Ho was a communist in the reformist mould of Deng Xiaoping, as witness the pragmatism the Vietnamese Communist Party has displayed in economic policy once the country got unified with the departure of US forces. Vietnam is ruled by the ideological successors to Ho, a leader concerned less by the arcana found in communist classics than by the task of bringing his people out of poverty. This is precisely the attitude of Kim Jong Un, who has been focused on the differential living standards between south and north, and has been implementing market reforms on a scale unprecedented in his country even during the Sunshine Policy decade. Had Park Guen-hye, President Moon’s predecessor, moved away from her exceptionally harsh policies towards Pyongyang and instead sought greater linkages and access towards the north, Kim Jong Un would have reciprocated far more vigorously than his father did to the efforts by then South Korean Head of State, Kim Dae Jung at ensuring a stable peace between the two sides.

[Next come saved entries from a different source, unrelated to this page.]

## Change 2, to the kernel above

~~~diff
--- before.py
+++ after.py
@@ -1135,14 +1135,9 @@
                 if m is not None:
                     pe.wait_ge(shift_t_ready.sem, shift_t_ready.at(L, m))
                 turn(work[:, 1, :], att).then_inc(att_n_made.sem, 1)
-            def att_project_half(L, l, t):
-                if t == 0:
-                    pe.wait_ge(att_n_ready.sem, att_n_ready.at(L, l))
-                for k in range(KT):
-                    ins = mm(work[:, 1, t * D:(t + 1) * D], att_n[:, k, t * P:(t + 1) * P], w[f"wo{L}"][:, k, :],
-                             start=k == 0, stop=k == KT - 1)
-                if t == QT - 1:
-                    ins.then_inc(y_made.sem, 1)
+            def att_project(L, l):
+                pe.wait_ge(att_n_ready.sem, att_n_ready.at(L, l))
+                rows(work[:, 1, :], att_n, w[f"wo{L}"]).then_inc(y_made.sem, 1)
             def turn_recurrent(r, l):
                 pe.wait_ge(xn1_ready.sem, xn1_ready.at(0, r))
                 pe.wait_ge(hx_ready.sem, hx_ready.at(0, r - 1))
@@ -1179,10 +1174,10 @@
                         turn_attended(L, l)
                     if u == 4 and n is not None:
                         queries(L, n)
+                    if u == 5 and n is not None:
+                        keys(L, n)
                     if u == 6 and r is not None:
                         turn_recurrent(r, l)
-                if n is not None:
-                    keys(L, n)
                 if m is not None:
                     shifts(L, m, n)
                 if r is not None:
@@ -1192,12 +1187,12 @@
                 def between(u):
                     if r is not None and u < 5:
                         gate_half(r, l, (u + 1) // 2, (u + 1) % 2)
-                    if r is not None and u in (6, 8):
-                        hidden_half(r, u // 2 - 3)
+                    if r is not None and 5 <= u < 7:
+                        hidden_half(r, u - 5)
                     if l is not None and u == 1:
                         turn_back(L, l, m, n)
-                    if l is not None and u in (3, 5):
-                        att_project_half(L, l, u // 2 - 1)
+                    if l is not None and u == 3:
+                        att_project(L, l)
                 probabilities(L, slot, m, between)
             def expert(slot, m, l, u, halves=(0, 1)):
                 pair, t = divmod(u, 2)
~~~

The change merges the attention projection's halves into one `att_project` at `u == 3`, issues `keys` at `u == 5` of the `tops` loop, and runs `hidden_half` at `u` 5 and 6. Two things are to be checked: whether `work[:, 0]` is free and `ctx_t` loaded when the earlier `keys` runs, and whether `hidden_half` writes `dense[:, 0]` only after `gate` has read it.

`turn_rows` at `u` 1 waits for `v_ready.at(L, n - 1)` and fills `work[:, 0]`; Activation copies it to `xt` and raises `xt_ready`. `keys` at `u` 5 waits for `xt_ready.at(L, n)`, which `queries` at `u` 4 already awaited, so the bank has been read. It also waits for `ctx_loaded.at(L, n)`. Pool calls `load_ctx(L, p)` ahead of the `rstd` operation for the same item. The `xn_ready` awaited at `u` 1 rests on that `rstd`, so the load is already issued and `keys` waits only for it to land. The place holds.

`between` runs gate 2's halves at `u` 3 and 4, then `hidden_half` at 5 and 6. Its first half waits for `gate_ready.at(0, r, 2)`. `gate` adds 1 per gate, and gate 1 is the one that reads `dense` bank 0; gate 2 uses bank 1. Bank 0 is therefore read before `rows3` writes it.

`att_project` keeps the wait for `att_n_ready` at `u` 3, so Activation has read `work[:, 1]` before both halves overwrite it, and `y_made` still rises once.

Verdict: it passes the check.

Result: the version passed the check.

It needs to be pointed out that President Park’s tough line was met by an expansion of the DPRK’s missile and nuclear capabilities at an unprecedented speed. The diplomatic reachout by Kim via his charming sister in Pyeongchang, as well as the offer to meet with President Donald Trump, are other ways in which Ho Chi Minh’s tactics are being sought to be emulated.

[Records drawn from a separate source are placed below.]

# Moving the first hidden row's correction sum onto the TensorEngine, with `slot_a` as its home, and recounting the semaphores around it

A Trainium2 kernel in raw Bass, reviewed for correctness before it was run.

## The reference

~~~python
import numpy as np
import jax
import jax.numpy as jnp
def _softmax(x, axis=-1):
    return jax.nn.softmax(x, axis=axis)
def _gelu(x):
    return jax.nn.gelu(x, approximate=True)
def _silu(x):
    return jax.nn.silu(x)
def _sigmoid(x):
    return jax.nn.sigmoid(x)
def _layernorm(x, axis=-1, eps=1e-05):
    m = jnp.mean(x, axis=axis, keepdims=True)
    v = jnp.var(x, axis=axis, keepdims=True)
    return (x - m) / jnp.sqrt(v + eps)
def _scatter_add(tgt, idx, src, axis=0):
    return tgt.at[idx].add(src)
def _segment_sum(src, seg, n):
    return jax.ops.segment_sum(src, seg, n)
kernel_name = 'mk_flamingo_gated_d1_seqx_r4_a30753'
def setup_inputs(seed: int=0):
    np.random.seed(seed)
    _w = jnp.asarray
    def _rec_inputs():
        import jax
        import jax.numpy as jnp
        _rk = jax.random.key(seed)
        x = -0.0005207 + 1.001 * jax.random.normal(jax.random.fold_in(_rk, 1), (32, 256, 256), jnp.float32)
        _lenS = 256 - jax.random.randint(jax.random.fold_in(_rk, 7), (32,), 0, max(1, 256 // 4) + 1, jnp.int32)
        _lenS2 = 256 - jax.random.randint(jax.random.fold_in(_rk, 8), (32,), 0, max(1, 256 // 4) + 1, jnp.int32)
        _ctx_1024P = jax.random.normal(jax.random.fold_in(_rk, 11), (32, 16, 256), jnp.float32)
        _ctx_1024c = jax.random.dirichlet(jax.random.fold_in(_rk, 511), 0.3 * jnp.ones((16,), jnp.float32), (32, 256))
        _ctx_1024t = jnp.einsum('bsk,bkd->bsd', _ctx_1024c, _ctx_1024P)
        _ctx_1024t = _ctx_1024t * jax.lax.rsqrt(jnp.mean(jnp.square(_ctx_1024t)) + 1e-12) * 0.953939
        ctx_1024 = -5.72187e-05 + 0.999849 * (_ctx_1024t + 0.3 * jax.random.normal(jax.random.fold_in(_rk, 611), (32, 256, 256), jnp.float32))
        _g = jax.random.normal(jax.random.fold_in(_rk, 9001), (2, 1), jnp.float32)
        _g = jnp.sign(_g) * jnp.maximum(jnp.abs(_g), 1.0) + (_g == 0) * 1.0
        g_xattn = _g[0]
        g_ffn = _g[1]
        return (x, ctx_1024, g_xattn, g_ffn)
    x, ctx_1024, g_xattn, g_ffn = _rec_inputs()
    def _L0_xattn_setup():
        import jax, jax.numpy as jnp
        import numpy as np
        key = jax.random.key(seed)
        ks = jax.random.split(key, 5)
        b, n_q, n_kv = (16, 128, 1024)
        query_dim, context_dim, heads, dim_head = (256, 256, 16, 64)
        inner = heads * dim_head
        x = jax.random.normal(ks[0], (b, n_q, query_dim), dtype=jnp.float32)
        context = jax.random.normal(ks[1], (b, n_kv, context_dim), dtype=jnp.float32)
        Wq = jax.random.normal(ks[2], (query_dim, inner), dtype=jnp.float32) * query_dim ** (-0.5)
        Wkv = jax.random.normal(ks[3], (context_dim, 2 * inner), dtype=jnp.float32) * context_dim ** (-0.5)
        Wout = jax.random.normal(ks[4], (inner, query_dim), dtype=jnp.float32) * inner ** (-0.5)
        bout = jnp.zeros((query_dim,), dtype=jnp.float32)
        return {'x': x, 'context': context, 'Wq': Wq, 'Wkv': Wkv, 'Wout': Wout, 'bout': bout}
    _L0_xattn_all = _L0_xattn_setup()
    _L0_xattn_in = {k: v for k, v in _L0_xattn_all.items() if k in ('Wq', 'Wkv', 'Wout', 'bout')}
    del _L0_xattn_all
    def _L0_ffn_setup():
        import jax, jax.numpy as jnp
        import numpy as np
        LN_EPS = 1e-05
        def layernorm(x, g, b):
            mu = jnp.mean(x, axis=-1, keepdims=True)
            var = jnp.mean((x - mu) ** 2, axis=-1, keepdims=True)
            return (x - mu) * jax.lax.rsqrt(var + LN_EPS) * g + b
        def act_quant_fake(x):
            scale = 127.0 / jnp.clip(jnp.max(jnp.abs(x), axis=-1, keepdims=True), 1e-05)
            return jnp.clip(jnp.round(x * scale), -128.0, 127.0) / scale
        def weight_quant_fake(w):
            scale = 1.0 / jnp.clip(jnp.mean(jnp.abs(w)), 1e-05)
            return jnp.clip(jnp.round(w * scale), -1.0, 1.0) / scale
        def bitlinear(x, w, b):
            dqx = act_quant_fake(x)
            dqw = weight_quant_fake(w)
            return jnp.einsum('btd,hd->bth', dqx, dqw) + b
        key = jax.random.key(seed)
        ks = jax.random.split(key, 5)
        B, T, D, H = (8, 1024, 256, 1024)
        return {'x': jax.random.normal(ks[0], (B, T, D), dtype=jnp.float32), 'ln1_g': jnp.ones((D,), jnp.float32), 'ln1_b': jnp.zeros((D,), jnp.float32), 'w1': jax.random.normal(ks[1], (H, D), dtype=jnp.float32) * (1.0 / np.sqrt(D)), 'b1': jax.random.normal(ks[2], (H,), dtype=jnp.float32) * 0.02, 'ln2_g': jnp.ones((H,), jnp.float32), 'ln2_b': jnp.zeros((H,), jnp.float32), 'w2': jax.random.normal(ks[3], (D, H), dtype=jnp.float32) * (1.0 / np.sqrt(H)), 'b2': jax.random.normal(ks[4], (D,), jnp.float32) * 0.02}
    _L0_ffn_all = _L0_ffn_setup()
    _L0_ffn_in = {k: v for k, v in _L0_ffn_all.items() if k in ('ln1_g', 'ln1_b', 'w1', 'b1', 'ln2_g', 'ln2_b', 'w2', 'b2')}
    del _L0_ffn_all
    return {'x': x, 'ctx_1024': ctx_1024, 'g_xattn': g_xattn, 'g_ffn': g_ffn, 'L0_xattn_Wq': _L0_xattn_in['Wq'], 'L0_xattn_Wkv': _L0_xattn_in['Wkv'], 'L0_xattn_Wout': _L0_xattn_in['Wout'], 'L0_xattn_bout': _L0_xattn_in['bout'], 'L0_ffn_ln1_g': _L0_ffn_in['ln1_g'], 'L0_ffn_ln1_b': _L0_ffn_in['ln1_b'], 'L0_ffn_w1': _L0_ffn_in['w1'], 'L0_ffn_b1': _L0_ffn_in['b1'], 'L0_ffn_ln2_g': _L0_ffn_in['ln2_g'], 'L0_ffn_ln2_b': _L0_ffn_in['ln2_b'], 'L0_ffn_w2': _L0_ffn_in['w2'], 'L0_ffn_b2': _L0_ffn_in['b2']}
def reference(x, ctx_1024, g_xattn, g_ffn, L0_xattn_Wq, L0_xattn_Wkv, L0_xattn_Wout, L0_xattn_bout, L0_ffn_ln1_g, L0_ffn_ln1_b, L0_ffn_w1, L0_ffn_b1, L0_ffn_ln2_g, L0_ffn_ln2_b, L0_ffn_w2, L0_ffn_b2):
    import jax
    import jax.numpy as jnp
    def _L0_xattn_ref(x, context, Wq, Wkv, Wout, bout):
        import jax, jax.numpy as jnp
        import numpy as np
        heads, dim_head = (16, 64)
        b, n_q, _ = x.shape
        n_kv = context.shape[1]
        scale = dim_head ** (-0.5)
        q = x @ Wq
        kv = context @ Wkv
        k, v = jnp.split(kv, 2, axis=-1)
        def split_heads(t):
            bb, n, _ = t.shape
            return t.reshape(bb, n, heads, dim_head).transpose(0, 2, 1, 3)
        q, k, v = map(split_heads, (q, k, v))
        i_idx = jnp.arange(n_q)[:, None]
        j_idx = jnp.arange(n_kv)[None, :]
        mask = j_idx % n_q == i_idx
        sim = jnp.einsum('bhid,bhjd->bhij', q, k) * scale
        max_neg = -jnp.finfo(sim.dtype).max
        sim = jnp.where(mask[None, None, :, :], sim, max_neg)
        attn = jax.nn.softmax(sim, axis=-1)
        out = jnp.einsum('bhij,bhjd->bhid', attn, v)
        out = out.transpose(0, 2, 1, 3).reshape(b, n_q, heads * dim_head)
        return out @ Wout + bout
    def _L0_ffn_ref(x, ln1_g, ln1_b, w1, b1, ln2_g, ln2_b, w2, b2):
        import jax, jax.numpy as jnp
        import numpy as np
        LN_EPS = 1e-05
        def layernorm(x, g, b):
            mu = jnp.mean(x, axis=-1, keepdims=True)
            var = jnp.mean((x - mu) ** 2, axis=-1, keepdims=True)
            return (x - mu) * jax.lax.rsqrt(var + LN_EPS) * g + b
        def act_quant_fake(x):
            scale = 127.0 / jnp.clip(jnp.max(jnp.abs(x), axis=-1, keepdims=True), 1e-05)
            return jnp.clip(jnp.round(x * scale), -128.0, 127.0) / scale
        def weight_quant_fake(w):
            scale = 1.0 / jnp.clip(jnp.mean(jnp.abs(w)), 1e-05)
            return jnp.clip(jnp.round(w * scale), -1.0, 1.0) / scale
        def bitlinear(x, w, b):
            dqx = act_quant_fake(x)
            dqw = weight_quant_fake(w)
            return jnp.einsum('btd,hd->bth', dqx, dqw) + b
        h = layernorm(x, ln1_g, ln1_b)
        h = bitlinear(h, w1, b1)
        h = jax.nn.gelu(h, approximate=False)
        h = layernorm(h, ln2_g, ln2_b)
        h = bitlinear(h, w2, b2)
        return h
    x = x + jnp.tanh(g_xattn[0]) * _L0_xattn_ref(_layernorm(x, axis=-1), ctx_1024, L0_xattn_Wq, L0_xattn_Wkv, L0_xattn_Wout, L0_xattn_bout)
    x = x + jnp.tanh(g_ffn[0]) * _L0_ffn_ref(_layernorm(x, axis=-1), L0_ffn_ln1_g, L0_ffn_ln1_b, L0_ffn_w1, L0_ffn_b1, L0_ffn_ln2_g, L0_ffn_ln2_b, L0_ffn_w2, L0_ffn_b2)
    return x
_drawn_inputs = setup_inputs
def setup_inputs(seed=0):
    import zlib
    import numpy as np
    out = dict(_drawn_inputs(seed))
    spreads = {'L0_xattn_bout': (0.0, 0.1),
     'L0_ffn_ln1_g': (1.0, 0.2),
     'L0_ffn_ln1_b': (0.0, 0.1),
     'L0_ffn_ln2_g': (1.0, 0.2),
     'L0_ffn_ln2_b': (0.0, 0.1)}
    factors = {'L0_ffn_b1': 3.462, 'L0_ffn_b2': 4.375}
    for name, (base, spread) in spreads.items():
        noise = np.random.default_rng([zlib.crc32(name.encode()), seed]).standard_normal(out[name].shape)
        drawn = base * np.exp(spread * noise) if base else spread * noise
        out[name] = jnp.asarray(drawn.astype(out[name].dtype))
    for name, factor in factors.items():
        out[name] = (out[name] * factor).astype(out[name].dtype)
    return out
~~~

Ho was tireless in seeking to increase anti-war sentiment in the US, meeting with peaceniks from the US and Europe and making gestures of conciliation, while (entirely correctly) portraying his nation as a small and impoverished country being battered by the globe’s pre-dominant power. Kim clearly intends through his peace gestures to boost the number and influence of those in the US who regard a pre-emptive attack on North Korea to be potentially much too expensive in human lives to be attempted. There will certainly be another DPRK nuclear test and missile launch.

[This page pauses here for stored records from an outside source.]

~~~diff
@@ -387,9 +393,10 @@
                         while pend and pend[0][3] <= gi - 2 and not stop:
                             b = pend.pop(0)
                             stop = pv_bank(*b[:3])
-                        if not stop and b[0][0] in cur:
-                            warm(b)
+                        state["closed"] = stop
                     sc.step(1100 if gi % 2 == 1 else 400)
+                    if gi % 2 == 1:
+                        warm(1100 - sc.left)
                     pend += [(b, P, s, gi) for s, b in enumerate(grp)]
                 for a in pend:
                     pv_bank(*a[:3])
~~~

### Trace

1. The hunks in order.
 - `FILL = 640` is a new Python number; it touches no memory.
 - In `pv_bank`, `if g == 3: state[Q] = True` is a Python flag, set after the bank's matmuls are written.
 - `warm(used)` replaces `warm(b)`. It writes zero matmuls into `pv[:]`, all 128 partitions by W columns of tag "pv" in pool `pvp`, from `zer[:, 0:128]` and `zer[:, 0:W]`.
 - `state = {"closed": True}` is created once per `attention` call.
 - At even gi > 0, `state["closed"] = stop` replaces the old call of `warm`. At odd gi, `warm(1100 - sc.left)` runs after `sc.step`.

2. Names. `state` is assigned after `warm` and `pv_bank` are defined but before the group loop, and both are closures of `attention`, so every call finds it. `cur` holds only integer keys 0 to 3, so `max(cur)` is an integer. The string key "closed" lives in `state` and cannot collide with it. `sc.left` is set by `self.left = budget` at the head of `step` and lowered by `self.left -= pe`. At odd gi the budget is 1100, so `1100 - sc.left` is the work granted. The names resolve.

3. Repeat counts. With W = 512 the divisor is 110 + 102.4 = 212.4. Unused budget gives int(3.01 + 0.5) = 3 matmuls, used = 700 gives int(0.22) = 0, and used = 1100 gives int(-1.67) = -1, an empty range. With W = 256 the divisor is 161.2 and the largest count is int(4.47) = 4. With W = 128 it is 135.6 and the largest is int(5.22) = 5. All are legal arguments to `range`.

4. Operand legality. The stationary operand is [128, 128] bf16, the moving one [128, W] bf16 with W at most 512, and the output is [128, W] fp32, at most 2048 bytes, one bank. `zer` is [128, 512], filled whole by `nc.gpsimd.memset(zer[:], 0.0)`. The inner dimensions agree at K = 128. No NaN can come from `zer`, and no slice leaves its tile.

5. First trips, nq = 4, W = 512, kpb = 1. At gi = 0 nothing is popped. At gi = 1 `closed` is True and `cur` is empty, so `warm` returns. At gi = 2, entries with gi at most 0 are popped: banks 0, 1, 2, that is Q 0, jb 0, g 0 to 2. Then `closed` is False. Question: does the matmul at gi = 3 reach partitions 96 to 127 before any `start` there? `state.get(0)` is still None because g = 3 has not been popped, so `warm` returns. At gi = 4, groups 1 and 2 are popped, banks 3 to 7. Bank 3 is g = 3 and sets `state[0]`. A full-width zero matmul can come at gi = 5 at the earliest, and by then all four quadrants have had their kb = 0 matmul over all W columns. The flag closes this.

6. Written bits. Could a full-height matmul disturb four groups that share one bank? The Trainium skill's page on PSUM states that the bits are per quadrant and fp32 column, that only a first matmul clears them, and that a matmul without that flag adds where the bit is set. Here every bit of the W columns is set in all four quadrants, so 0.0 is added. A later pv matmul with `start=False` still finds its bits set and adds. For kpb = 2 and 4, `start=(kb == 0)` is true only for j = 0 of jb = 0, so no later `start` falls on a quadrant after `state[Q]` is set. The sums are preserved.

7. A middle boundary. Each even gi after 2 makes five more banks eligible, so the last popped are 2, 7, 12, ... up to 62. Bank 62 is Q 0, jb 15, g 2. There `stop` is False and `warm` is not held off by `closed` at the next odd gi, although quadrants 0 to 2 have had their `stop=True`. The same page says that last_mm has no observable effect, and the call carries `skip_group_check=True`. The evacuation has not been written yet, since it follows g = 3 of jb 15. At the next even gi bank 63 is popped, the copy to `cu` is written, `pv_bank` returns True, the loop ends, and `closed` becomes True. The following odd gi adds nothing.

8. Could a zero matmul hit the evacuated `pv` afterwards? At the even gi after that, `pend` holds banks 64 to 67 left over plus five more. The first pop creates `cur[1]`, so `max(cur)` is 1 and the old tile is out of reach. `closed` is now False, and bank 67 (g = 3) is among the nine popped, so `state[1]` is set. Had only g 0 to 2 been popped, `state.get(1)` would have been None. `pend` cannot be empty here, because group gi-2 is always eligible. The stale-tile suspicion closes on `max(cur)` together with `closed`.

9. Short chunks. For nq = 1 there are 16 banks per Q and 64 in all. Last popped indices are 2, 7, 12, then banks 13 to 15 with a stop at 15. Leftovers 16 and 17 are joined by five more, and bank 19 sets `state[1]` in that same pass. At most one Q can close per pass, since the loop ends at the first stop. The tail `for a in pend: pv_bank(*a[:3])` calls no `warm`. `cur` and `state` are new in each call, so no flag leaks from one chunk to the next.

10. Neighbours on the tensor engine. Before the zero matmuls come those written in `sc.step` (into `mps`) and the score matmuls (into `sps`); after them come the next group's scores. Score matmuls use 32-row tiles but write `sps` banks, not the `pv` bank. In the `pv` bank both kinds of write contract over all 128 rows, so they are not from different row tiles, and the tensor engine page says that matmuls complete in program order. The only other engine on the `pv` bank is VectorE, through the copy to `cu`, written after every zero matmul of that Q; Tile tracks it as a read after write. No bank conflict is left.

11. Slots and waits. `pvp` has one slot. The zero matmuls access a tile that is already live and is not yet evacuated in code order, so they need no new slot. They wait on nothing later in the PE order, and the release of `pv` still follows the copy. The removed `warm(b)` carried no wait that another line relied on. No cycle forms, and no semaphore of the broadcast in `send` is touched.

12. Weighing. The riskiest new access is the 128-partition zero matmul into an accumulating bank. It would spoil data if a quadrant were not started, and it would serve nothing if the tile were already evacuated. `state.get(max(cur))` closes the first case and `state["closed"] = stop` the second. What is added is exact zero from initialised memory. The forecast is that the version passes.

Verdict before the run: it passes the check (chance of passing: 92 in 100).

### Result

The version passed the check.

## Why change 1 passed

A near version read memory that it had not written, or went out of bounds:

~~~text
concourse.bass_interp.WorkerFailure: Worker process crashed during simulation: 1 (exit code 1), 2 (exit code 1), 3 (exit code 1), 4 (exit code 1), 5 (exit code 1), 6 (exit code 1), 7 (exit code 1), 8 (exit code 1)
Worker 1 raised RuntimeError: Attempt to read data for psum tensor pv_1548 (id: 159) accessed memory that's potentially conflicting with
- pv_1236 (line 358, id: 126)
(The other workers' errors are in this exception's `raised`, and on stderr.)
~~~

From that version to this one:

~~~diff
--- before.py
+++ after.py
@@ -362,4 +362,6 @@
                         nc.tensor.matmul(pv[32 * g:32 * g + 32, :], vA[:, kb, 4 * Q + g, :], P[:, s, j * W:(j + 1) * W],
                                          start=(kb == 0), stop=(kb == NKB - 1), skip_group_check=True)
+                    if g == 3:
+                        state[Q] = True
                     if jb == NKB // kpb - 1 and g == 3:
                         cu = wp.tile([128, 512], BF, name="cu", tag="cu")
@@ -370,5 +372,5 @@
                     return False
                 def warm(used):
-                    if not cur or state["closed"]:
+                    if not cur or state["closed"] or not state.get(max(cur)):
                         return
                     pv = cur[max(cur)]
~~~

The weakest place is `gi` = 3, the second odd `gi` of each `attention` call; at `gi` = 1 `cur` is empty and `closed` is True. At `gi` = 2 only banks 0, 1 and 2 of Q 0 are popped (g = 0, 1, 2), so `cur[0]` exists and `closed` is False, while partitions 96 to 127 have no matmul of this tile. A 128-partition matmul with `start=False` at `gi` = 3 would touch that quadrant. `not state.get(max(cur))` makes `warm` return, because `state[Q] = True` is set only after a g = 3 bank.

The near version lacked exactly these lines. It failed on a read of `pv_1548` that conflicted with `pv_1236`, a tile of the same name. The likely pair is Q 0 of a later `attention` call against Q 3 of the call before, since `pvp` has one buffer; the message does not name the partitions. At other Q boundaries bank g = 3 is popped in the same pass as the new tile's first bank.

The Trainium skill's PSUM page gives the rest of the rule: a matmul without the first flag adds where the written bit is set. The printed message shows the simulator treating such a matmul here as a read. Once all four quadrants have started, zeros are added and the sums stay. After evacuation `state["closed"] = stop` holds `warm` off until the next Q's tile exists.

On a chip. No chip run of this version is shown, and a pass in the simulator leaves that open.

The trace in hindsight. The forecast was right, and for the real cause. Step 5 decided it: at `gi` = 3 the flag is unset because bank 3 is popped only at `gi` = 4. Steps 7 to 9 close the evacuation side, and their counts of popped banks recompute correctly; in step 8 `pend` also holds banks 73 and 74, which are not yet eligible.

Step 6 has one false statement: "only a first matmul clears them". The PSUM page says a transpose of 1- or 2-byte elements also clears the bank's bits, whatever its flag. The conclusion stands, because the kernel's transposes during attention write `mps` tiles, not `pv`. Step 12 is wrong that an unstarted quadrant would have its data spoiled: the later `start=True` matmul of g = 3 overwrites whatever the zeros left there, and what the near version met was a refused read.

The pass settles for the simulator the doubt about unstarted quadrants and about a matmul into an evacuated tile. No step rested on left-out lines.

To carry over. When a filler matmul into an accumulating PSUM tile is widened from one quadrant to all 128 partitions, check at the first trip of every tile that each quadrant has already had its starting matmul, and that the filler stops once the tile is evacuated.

This next missile launch and nuclear test from North Korea is likely to be of such potency that even those clamouring for war in Washington may sheathe plans for a pre-emptive attack and learn to live with a nuclear North Korea. What will not be on offer by Kim is a fullscope Iraq, Libya or even (a partial) Syria-style surrender of the considerable WMD assets built up by the DPRK. A meeting between Trump and Kim may help opinion in the US to dissipate the clouds of war, but will not end the nuclear and missile capability of North Korea.